The web giant's translation service might serve up the odd batch of nonsense, but it's still one of the smartest communication tools of all time, as David Bellos explains
Using software originally developed in the 1980s by researchers at IBM, Google has created an automatic translation tool that is unlike all others. It is not based on the intellectual presuppositions of early machine translation efforts – it isn't an algorithm designed only to extract the meaning of an expression from its syntax and vocabulary.
In fact, at bottom, it doesn't deal with meaning at all. Instead of taking a linguistic expression as something that requires decoding, Google Translate (GT) takes it as something that has probably been said before.
It uses vast computing power to scour the internet in the blink of an eye, looking for the expression in some text that exists alongside its paired translation.
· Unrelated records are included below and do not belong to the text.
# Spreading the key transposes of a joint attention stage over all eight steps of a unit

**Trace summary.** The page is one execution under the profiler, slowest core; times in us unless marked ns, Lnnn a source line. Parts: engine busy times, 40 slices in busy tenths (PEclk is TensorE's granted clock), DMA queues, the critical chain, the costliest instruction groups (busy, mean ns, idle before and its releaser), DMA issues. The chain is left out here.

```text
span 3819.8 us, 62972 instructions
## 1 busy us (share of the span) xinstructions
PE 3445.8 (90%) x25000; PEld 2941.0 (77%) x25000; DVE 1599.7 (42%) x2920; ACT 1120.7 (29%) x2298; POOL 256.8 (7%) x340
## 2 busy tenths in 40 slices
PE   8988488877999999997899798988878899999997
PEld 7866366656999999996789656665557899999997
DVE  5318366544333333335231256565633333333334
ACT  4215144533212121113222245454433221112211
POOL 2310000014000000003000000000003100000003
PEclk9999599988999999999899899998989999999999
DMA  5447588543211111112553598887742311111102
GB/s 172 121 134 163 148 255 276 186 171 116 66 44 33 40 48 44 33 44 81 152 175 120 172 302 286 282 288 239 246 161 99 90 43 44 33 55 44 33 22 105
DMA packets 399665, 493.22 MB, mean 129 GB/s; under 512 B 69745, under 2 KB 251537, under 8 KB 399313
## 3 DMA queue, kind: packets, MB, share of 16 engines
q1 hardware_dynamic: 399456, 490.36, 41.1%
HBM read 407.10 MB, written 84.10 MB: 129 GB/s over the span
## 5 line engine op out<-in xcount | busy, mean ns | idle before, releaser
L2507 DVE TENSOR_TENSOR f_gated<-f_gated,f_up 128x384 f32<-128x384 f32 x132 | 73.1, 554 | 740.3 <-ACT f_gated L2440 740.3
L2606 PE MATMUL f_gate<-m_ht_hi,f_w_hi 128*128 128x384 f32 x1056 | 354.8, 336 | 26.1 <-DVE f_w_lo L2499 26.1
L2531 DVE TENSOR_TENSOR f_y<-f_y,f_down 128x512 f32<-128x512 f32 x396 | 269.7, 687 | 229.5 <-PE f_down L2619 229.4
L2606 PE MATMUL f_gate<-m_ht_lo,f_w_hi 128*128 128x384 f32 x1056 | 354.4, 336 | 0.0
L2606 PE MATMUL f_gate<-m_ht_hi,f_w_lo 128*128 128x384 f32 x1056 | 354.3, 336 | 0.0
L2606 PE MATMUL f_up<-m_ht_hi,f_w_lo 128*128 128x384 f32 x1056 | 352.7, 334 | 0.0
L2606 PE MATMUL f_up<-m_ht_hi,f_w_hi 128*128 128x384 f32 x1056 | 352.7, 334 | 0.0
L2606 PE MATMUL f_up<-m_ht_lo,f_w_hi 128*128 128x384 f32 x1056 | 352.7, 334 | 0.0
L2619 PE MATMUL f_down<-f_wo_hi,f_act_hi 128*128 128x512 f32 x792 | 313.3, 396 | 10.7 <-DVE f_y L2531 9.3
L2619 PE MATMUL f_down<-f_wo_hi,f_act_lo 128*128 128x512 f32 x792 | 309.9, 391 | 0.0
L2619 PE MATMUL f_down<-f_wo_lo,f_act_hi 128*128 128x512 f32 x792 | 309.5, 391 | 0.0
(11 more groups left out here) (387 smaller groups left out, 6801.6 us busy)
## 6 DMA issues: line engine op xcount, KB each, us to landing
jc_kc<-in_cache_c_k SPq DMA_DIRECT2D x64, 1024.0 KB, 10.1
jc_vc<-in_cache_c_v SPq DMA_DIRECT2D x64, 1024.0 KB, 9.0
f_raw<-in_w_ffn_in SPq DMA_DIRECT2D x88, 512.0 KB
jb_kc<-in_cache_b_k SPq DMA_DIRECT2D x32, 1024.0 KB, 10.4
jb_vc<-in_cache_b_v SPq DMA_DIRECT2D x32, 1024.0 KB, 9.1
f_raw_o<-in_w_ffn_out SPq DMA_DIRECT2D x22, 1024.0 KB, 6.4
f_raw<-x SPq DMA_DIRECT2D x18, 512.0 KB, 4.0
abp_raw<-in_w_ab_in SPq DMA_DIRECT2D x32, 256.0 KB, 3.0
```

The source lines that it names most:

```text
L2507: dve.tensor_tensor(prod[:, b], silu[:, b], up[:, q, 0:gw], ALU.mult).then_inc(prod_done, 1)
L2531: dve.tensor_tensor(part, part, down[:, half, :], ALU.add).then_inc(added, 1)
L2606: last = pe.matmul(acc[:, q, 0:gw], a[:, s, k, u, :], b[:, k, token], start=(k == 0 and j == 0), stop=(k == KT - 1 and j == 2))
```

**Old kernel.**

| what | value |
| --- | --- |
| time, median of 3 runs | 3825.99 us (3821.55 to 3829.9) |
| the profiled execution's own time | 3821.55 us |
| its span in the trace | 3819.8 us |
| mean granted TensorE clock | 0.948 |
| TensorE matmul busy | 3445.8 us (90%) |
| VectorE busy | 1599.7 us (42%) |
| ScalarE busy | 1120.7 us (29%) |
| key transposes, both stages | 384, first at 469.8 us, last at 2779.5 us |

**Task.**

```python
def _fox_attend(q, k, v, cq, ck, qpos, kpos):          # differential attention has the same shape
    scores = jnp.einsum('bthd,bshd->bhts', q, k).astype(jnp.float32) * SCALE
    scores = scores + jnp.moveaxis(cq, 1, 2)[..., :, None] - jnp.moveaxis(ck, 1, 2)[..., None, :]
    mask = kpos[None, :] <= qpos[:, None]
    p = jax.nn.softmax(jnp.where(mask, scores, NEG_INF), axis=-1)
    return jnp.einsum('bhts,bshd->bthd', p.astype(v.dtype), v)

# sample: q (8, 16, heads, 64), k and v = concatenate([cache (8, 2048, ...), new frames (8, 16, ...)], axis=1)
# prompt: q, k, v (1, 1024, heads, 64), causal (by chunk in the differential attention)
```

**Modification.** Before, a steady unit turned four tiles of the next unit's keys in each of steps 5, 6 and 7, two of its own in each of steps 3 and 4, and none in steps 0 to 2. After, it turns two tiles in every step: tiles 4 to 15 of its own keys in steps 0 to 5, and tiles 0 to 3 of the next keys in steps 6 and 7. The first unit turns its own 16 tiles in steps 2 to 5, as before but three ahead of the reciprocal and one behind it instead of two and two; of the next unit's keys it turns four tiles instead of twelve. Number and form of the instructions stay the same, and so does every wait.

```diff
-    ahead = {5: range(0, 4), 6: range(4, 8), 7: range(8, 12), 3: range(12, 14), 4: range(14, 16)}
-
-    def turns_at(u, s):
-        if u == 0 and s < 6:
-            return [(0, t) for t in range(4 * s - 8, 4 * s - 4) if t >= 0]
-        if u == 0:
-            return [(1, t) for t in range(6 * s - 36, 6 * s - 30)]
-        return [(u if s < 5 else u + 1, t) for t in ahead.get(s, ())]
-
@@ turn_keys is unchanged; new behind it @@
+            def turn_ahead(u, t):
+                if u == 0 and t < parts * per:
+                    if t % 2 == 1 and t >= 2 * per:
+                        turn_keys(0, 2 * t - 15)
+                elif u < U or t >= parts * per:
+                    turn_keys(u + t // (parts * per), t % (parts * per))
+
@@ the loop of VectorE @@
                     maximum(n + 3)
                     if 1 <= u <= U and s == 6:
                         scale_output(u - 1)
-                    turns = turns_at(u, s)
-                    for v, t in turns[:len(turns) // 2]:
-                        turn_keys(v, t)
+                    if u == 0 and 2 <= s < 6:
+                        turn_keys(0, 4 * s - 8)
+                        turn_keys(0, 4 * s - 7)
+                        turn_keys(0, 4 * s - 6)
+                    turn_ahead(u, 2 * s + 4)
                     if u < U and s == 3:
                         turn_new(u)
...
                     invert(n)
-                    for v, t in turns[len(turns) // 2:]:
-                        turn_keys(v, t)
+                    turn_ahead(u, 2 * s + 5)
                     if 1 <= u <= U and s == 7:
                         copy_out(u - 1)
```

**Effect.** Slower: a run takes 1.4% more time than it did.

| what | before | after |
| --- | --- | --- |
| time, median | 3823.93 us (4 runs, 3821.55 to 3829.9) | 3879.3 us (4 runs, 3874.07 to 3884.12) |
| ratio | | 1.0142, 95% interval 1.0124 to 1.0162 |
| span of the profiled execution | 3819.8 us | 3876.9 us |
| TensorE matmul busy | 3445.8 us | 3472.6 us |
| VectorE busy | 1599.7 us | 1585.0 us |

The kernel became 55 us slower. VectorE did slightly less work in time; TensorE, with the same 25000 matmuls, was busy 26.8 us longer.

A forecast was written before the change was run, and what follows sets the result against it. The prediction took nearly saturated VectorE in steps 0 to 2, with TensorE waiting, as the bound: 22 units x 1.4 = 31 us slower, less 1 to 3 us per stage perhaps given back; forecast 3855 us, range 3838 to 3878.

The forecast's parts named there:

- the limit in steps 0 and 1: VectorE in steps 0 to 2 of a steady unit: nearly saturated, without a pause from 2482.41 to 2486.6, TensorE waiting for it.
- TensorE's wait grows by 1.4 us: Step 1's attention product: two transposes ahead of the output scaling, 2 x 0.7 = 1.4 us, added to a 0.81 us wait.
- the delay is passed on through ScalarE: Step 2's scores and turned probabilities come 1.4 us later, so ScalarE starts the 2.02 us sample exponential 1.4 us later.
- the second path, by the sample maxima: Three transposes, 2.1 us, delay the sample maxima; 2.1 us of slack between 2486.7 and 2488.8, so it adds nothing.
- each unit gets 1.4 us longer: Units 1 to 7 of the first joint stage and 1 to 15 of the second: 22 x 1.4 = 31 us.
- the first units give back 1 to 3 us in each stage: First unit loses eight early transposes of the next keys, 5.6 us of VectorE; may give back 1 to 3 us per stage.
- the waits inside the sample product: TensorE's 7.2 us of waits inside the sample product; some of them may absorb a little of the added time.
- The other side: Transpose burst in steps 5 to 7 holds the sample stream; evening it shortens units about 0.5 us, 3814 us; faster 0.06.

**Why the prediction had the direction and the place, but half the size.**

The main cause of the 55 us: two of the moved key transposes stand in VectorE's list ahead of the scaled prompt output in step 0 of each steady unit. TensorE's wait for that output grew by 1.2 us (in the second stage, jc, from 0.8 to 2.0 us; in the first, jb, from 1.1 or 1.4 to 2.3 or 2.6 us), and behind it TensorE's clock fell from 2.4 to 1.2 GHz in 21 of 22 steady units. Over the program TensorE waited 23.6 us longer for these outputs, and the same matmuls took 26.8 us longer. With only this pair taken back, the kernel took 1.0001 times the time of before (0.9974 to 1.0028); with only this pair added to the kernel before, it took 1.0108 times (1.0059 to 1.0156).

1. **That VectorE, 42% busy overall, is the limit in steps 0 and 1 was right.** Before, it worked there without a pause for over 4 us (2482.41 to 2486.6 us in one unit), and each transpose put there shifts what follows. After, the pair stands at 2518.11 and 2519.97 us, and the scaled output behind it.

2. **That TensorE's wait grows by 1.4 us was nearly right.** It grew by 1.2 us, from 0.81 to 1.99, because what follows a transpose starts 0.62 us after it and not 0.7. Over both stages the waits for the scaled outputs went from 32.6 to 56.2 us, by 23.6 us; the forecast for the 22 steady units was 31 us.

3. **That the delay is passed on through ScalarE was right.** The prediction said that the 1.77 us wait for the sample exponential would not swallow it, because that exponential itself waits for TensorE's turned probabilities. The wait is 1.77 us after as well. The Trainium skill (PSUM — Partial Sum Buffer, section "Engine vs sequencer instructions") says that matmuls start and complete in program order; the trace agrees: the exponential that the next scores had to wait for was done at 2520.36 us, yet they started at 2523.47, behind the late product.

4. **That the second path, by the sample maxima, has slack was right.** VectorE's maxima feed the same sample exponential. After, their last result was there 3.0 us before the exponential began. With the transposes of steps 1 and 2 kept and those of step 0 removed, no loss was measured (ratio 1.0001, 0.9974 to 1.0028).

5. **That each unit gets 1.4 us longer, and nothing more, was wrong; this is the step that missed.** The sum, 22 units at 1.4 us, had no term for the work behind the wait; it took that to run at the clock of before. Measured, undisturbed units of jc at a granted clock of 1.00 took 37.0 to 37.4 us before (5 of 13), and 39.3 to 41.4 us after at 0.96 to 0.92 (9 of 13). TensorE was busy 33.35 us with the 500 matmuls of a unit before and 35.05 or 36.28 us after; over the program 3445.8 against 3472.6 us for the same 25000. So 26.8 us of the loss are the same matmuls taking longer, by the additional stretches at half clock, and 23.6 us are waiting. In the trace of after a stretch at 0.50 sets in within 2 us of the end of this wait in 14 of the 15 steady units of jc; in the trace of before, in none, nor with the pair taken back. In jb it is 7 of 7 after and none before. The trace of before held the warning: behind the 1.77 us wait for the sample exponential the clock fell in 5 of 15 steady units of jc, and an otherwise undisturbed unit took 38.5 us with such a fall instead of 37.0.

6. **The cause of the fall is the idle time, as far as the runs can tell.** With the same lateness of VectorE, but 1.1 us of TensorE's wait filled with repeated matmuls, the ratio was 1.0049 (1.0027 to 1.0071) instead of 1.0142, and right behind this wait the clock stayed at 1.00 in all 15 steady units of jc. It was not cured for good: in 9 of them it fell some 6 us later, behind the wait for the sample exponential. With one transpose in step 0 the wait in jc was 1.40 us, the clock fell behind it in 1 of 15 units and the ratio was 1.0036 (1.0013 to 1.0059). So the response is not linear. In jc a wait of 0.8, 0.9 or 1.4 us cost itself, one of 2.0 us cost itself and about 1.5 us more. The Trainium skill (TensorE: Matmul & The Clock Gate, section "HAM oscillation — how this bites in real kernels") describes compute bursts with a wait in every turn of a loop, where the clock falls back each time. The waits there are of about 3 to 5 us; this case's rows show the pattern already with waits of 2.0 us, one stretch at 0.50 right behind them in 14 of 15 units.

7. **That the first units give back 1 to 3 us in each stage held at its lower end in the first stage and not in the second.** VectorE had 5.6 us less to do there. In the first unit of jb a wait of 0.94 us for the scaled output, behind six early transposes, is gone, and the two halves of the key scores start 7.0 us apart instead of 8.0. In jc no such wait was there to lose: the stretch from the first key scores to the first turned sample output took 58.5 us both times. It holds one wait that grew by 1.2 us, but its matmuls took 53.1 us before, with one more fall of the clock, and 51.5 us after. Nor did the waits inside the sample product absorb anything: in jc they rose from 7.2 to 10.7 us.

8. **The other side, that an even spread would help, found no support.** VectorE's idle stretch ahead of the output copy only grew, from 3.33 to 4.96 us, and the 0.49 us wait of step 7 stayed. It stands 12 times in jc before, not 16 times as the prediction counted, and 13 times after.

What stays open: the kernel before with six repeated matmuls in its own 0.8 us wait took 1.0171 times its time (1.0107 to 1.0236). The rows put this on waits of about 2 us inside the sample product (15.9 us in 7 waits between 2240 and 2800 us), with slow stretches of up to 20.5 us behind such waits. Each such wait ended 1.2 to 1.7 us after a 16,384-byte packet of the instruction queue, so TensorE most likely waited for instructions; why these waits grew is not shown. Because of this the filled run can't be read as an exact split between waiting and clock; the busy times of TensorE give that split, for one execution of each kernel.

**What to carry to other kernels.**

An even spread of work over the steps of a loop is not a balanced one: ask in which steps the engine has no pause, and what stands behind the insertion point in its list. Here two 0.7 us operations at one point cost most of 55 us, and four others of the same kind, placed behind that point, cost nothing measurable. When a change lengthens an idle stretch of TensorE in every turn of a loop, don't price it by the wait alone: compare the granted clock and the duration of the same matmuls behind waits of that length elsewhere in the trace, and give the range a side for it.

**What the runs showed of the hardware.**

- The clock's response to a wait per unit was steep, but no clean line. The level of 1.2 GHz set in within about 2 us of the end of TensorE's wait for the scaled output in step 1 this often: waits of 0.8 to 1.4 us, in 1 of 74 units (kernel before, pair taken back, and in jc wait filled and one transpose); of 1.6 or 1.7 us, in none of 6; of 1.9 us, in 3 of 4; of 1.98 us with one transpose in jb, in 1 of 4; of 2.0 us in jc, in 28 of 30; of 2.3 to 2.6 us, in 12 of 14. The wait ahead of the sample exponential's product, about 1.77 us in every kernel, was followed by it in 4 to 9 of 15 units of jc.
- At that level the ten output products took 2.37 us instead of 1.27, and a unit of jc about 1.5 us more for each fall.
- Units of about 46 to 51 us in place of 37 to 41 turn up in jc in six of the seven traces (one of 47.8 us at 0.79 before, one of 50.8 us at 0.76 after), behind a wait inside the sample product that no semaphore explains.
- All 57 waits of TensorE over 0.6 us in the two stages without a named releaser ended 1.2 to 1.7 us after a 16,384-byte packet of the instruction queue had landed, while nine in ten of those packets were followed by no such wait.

The corpus it can scan includes all the paper put out since 1957 by the EU in two dozen languages, everything the UN and its agencies have ever done in writing in six official languages, and huge amounts of other material, from the records of international tribunals to company reports and all the articles and books in bilingual form that have been put up on the web by individuals, libraries, booksellers, authors and academic departments.
Drawing on the already established patterns of matches between these millions of paired documents, Google Translate uses statistical methods to pick out the most probable acceptable version of what's been submitted to it.
Much of the time, it works. It's quite stunning. And it is largely responsible for the new mood of optimism about the prospects for "fully automated high-quality machine translation".
Google Translate could not work without a very large pre-existing corpus of translations. It is built upon the millions of hours of labour of human translators who produced the texts that GT scours.